In memoriam: Andrew McKenna, distinguished Notre Dame and Keough School benefactor

Author: Kara Kelly

A participant in the McKenna Center’s ‘South Bend Entrepreneurship and Adversity Boot Camp.’

We remember Andrew J. McKenna Sr., a 1951 Notre Dame graduate who generously supported the McKenna Center and its ‘South Bend Entrepreneurship and Adversity Boot Camp’ for budding entrepreneurs.


 

As a great and generous friend of the University, Andrew J. McKenna Sr., and his wife, Joan, have supported the University in countless ways for decades, including a leadership gift in 2016 for the establishment of the McKenna Center for Human Development and Global Business in the Keough School of Global Affairs. 

 

 

“We owe much to Andy for his vision and generosity,” said Ray Offenheiser, inaugural director of the McKenna Center and the Pulte Institute for Global Development. “He had a vision for a center devoted exclusively to the role of business in addressing big social challenges. It was the kind of bold and empowering vision reflected in so many of his accomplishments over a storied career.”

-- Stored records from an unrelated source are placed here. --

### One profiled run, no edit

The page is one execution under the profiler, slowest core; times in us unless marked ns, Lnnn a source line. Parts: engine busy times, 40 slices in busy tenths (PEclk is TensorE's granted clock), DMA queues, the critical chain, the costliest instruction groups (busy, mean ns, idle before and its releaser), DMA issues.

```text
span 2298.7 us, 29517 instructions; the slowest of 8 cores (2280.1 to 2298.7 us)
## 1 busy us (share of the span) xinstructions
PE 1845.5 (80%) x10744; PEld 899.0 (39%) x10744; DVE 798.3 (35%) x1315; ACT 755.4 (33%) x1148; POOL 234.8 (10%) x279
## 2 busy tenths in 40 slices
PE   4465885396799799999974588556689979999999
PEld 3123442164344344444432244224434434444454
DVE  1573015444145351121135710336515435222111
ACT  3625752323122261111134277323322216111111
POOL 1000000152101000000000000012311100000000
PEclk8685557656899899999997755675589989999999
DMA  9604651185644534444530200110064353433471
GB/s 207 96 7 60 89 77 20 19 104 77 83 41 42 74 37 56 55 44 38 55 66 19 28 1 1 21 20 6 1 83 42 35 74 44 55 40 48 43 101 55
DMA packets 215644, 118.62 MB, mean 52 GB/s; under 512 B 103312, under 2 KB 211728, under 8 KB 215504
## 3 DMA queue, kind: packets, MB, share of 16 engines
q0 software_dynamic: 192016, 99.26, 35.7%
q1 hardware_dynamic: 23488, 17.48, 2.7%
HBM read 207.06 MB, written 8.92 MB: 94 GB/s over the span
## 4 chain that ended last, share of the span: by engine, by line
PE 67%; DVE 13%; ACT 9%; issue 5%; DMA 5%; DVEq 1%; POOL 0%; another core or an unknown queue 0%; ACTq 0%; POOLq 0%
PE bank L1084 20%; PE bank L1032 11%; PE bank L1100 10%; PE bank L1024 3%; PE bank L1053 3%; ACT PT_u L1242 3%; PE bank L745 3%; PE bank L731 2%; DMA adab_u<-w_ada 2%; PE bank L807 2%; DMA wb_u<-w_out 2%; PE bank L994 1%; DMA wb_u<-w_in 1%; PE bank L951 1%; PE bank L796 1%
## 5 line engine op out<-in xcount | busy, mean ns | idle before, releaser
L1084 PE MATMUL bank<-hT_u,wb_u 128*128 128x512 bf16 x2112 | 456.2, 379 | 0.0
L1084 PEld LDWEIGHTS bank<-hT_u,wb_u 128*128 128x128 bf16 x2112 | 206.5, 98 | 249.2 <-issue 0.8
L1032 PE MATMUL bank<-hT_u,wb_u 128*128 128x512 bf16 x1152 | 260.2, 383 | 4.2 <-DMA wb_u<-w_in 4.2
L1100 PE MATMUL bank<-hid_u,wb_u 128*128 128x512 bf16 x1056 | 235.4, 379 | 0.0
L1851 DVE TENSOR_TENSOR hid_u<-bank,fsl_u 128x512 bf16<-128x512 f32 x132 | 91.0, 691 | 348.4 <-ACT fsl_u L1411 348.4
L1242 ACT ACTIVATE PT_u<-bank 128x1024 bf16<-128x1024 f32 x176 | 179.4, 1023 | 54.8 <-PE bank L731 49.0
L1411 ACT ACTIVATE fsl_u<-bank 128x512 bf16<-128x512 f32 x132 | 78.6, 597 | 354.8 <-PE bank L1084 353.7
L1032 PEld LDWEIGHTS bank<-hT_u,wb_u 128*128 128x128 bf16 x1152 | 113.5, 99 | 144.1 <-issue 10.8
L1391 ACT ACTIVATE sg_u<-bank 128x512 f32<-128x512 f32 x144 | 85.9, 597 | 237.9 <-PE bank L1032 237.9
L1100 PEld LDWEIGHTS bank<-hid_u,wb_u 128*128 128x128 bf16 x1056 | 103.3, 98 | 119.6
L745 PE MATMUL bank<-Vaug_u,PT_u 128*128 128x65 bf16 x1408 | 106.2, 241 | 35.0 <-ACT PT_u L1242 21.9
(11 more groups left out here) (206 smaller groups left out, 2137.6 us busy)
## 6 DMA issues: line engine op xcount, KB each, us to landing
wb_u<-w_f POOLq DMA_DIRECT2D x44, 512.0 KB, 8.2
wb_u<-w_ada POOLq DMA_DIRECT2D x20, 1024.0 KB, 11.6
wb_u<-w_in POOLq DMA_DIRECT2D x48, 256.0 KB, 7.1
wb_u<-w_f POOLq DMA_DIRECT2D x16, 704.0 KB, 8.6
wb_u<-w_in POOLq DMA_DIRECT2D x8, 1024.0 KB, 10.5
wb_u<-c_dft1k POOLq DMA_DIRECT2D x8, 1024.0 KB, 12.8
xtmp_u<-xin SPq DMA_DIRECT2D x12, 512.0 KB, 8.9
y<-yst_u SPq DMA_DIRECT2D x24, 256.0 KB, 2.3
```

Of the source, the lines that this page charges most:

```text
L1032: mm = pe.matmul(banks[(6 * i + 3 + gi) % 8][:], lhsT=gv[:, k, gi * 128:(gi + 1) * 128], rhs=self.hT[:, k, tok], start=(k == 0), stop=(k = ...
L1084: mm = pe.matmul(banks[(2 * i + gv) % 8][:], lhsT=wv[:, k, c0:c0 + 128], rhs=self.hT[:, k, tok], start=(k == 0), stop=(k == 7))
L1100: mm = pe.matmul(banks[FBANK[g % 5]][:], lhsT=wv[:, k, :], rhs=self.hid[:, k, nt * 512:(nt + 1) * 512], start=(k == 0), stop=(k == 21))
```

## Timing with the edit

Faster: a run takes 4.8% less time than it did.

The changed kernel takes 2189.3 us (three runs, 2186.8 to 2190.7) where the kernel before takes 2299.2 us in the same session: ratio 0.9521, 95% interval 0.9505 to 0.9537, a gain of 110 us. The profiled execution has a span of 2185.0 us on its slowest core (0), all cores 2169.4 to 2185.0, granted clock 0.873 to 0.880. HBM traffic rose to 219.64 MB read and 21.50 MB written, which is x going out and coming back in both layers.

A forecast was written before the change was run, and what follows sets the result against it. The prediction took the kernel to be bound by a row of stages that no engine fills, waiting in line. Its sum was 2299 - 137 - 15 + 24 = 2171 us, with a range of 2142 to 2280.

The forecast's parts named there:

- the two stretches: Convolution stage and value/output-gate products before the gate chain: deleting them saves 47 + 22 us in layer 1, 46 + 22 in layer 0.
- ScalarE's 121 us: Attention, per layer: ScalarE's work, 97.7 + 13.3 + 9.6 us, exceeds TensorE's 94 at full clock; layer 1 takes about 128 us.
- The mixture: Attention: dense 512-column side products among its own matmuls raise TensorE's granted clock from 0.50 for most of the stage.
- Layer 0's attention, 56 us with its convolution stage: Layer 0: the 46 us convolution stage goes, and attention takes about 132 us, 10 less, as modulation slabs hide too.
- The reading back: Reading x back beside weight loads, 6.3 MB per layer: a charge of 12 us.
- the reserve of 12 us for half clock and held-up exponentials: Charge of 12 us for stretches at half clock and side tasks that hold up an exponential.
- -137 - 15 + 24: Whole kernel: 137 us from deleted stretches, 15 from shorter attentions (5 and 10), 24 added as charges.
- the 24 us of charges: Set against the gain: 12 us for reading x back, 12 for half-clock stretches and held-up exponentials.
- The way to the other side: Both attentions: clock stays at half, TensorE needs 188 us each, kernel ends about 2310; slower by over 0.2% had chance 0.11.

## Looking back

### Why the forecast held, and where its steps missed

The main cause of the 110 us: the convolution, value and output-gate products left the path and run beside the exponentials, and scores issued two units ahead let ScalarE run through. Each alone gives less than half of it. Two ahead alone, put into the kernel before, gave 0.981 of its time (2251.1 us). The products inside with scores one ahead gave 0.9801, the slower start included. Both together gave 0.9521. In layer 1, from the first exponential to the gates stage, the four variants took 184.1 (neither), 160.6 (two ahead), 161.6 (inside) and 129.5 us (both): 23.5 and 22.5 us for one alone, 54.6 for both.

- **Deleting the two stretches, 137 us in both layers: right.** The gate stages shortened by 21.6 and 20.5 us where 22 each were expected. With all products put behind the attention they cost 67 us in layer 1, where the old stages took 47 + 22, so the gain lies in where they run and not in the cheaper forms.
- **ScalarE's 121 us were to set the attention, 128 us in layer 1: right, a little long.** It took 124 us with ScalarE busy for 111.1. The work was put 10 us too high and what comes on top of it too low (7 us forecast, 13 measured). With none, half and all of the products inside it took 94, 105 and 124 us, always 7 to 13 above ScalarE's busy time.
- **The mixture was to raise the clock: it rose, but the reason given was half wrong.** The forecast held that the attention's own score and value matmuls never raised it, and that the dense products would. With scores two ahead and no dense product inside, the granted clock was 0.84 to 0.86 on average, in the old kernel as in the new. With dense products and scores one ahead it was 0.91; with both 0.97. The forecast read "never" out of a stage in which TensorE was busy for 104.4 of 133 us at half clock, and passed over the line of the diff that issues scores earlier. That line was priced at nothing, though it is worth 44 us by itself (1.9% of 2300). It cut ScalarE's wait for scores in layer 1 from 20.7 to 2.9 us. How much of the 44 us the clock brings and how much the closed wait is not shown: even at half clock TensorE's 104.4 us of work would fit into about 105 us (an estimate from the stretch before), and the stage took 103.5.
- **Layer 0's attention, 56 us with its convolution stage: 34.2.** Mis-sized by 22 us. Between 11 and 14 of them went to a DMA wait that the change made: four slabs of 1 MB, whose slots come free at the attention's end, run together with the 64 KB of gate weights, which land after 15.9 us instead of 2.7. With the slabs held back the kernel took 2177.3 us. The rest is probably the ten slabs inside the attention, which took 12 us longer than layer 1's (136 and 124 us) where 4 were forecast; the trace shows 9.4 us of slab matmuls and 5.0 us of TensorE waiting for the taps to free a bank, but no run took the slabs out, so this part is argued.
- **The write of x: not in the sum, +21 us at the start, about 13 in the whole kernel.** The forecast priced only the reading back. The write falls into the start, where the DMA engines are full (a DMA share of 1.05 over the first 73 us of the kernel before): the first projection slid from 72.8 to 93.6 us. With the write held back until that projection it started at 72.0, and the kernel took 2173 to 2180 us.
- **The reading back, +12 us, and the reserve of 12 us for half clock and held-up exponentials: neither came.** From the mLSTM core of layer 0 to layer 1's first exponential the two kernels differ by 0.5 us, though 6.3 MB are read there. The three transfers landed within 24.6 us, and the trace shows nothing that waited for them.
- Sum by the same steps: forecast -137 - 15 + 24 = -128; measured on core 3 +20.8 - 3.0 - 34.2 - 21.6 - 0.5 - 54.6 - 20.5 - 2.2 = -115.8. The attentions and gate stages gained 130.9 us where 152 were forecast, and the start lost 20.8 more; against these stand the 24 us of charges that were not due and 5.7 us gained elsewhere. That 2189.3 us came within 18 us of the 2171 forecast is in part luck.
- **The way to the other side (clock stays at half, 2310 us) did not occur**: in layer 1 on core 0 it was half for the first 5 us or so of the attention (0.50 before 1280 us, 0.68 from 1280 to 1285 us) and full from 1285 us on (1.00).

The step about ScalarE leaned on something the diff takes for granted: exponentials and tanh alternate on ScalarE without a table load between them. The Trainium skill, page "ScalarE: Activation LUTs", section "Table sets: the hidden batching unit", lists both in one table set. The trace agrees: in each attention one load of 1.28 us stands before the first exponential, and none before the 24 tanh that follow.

The McKenna Center is home to South Bend Entrepreneurship and Adversity Program Community Boot Camp under the leadership of its founder, Professor Michael Morris. The initiative gives training, mentoring, technical support, and micro-loans to aspiring entrepreneurs from adverse and disadvantaged circumstances.

“Andy McKenna’s legacy, as far as identifying innovative ways to leverage business approaches and resources to address poverty, has been tremendous,” Morris said. “It’s impossible to overestimate the effect his support has had. Our participants have gone on to become true leaders in their communities and are making positive impacts on the lives of others."